De goodiebag biedt enige uitkomst: popcorn, macarons, nootjes, watertje. Hap slik weg en wachten. Wachten tot de zaal eindelijk een keer vol loopt. Wie zijn al die mensen? De meeste gezichten: geen flauw idee. Komen die wel voor James Bond? Veel haast om naar hun plaatsen te gaan lijken ze niet te hebben. Een goedbedoelde zangeres op het podium met Bond-nummers, een speciale lichtshow, Edsilia Rombley met een welkomstwoord… En maar wachten en wachten. Moe, hongerig en nog steeds geen film.


Dan, de lichten doven, eindelijk! Het scherm opent, in de startblokken voor de gunbarrel. Hallo iedereen! Het is Daniel Craig. Hij heet ons van harte welkom. We zijn de eerste in de hele wereld die, gelijk met al die andere eersten, de film mogen zien. Op het grote scherm. Daar waar No Time to Die voor is gemaakt. Vandaar dat we zo lang moeten wachten: anderhalf jaar plus die paar uur in de cinema. Geniet ervan!
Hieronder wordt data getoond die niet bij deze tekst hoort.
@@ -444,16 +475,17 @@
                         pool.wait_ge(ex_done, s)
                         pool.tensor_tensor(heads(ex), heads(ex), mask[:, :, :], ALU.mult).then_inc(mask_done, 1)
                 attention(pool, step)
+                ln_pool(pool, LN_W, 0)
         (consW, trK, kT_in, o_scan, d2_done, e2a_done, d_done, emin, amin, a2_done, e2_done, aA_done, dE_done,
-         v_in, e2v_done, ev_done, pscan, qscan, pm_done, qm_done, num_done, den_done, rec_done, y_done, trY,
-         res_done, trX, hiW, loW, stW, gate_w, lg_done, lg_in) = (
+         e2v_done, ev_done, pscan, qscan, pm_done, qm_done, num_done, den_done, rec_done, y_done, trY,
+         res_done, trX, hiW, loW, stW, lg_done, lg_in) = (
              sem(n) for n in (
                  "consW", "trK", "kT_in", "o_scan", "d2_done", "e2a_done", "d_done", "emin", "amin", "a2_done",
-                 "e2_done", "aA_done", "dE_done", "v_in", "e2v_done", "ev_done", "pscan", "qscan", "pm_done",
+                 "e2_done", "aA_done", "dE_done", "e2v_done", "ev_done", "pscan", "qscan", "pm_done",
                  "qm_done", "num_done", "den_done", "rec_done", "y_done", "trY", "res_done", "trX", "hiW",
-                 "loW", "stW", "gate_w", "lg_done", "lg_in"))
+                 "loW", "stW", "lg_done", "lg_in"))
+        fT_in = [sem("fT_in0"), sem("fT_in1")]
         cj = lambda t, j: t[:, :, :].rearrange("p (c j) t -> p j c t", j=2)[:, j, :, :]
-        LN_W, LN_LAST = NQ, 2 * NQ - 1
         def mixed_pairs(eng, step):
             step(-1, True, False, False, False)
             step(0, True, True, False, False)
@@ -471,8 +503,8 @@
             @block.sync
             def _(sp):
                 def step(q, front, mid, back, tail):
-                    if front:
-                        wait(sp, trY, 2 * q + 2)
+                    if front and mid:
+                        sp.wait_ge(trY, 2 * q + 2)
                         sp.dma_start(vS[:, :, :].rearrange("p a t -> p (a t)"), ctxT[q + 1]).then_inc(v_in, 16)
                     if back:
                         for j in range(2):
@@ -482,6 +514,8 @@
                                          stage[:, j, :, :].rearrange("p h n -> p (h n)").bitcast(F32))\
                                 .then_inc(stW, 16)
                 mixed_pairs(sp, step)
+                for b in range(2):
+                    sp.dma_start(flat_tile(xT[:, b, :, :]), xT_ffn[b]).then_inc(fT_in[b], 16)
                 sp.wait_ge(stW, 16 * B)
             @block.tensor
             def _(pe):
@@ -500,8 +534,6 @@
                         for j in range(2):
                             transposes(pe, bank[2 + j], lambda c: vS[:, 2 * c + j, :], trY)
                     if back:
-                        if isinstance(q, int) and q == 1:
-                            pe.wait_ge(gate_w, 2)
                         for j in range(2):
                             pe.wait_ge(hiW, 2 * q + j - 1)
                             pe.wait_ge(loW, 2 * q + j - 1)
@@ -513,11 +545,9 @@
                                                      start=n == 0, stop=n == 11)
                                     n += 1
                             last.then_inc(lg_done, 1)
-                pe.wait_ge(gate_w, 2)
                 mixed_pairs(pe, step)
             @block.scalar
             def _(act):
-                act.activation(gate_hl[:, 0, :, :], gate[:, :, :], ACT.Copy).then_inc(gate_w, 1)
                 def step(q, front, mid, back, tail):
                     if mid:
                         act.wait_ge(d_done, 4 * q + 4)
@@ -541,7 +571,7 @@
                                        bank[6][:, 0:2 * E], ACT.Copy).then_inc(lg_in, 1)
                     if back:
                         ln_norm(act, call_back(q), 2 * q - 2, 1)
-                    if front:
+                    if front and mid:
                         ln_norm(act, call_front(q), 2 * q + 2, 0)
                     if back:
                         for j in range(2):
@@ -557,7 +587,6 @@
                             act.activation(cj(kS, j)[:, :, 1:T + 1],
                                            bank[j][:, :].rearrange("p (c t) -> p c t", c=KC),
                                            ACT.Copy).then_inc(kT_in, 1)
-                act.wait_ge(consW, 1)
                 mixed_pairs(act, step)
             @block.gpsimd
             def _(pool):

Nou, een rollercoaster is het zeker. Maar echt genieten van een Bond-film lukt mij gewoon niet de eerste keer. Daarvoor moet ik toch minder gespannen zijn.

Blij dat ik de film ein-de-lijk heb gezien, dat honderd procent. De volgende ochtend mag ik gelukkig nog een keer. In IMAX 3D. Ik moet zeggen: het bevalt me deze keer een stuk beter. Ik ben relaxter, ben tijdens de lange zit zelfs nog even naar de wc geweest, en ik zie een betere film dan de avond daarvoor. En er zijn grote koeken met dikke stukken chocola. Het kijkt toch een stuk prettiger op een gevulde maag.

Deze column verschijnt ook bij James Bond Nederland.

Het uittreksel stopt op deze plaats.